UTF-8 vs. Other encoding problem

I wrote a program that automates the process of getting lyrics for the selected iTunes song.

The problem is, the final lyrics look like this:

Which I recognize is an encoding problem. In order to get the lyrics off of the website, I download the entire webpage source, extract everything between a startTag and endTag and then strip all the HTML using this code:


set plaintextLyrics to my (removeMarkup from strippedLyrics)

to removeMarkup from someText -- strip HTML using textutil
	set someText to quoted form of ("<!DOCTYPE HTML PUBLIC>" & someText) -- fake a HTML document header
	return (do shell script "echo " & someText & " | /usr/bin/textutil -stdin -convert txt -stdout") -- strip HTML
end removeMarkup

I have seen discussions of how to change encodings for files that are written to disc, but nothing on what to do on a string within AppleScript.

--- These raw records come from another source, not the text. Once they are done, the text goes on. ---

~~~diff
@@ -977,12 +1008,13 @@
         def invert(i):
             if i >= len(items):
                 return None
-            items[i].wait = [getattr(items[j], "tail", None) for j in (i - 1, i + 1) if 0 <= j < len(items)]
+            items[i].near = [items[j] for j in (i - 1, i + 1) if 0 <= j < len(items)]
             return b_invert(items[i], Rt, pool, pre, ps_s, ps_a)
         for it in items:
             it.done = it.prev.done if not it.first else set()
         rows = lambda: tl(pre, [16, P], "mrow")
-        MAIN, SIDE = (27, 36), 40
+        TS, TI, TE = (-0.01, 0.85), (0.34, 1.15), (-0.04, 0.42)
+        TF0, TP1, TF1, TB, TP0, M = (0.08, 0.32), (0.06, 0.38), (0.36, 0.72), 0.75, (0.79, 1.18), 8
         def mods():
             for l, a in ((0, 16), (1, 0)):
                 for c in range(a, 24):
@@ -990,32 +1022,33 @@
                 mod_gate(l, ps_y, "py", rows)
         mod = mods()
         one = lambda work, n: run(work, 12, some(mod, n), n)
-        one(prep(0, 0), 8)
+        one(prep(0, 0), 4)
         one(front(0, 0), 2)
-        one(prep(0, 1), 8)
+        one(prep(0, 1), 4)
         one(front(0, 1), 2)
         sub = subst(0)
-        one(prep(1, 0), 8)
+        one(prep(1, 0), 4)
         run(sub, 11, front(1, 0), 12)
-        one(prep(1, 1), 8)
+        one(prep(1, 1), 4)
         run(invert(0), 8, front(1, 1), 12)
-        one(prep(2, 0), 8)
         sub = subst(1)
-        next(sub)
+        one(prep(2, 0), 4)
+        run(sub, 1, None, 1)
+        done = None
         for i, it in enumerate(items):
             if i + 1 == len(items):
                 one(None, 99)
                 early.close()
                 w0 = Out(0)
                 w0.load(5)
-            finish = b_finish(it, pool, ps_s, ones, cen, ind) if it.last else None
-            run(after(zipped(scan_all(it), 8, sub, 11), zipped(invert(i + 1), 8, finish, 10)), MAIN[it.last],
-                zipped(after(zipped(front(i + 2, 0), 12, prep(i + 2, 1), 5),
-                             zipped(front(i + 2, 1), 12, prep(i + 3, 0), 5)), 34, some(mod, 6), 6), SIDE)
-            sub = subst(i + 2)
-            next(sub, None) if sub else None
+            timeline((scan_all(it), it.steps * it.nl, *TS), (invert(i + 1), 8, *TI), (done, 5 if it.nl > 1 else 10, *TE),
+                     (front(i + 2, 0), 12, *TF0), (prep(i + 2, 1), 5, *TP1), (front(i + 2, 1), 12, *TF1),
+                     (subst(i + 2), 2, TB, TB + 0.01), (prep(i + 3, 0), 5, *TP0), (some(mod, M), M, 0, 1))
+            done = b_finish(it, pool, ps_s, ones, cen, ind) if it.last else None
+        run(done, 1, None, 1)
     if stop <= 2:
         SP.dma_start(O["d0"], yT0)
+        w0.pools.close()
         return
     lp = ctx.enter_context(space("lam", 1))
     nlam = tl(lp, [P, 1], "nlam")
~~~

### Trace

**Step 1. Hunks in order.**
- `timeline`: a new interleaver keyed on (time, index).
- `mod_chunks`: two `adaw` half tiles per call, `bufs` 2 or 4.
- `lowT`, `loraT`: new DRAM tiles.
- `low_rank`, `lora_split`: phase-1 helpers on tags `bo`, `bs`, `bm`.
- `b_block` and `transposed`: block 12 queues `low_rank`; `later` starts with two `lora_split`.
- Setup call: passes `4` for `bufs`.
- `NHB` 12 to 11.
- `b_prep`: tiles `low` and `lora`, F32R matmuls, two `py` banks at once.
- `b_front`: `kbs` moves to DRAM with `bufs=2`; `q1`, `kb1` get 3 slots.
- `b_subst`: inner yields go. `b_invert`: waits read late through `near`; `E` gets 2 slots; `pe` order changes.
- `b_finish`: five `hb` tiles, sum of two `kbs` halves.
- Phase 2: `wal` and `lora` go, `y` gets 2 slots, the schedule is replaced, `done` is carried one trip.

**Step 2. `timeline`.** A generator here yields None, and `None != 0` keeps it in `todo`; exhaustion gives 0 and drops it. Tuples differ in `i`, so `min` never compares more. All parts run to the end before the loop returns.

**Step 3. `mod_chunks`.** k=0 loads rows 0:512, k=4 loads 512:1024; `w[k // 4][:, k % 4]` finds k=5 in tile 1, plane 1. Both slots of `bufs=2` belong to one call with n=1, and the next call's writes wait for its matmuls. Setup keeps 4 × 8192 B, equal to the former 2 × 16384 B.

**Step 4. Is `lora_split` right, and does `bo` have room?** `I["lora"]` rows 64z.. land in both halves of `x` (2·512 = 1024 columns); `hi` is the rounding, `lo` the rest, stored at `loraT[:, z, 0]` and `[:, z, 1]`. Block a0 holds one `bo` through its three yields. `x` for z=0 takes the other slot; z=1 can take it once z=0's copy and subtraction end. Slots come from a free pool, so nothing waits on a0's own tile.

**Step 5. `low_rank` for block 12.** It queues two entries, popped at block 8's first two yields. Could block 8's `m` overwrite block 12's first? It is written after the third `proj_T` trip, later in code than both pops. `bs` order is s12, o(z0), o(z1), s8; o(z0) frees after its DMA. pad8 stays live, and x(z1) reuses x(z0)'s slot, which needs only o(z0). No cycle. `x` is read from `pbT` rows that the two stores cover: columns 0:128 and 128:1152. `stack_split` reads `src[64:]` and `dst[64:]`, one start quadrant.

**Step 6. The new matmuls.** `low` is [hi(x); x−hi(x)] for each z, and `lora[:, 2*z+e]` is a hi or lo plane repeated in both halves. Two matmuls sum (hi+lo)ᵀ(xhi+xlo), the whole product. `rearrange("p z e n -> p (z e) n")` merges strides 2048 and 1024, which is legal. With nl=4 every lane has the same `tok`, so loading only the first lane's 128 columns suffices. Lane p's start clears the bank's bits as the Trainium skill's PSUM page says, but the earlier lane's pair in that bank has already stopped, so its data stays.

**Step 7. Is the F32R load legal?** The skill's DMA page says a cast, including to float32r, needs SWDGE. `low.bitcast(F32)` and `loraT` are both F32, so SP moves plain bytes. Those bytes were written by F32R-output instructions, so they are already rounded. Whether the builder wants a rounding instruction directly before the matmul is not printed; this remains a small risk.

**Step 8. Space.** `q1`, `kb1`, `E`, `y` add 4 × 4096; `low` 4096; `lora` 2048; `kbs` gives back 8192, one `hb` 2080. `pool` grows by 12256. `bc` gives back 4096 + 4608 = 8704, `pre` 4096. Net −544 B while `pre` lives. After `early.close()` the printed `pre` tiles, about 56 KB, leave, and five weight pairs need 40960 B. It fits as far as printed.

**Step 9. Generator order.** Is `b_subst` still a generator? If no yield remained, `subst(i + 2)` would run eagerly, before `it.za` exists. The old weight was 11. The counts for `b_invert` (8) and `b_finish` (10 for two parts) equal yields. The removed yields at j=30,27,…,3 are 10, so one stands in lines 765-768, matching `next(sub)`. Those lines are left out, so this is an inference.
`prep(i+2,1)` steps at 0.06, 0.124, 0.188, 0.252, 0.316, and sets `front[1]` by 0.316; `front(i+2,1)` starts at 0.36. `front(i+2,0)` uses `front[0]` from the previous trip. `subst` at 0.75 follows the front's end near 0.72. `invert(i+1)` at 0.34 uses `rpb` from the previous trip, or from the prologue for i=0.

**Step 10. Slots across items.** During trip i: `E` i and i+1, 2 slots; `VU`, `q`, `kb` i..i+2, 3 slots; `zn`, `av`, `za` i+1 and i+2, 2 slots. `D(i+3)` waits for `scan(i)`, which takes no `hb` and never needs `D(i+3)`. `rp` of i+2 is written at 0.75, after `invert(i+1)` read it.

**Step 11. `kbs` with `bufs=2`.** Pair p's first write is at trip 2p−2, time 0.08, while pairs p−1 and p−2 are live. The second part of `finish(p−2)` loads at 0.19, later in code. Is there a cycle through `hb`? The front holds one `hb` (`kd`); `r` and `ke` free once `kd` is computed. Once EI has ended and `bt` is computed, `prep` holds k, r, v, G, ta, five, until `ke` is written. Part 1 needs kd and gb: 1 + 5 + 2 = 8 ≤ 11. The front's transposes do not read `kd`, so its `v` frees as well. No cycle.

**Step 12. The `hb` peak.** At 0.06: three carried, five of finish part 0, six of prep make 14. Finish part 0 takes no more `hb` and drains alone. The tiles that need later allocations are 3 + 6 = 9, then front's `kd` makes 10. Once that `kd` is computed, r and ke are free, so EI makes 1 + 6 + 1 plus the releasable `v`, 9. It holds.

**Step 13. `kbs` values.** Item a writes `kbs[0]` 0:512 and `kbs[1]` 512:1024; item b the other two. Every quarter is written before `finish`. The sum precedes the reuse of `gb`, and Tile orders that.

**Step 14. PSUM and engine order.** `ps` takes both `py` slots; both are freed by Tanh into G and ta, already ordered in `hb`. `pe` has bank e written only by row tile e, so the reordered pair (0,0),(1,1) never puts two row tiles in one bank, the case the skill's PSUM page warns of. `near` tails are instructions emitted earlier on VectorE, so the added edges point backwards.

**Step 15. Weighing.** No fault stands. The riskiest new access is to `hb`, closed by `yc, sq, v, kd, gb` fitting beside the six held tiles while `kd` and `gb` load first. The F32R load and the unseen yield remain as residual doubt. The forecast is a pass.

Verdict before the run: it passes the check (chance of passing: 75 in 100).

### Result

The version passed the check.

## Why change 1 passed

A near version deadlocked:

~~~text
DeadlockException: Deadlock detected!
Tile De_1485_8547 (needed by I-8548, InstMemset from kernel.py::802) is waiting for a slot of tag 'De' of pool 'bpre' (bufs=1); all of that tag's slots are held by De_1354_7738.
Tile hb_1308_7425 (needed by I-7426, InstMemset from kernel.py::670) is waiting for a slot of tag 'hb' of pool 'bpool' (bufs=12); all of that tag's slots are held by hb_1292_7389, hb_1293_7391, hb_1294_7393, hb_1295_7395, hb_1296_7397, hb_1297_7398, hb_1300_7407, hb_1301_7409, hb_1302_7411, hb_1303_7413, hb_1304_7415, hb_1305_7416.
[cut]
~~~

Is there a way to find/replace or otherwise fix the offending apostrophe and any other characters that are messed up?

Hi.

Using textutil’s -inputencoding option to tell it the input’s UTF-8 seems to help:


set plaintextLyrics to my (removeMarkup from "What's going on in that beautiful mind<p>
I'm on your magical mystery ride<p>
"Posh quotes"<p>
La Niña<p>
Łódź")

to removeMarkup from someText -- strip HTML using textutil
	set someText to quoted form of ("<!DOCTYPE HTML PUBLIC>" & someText) -- fake a HTML document header
	return (do shell script "echo " & someText & " | /usr/bin/textutil -stdin -inputencoding UTF-8 -convert txt -stdout") -- strip HTML
end removeMarkup

Thank you so much Nigel!

I had come across the -UTF-8 option of textutil, but apparently I had mangled the syntax. This version works perfectly (until I find some lyrics site that requires ISO8859-1, and the UTF-8 encoding messes it up and needs to be deleted… why don’t songs just come with lyrics?).

Thank you once again! I hope this thread helps someone in the future.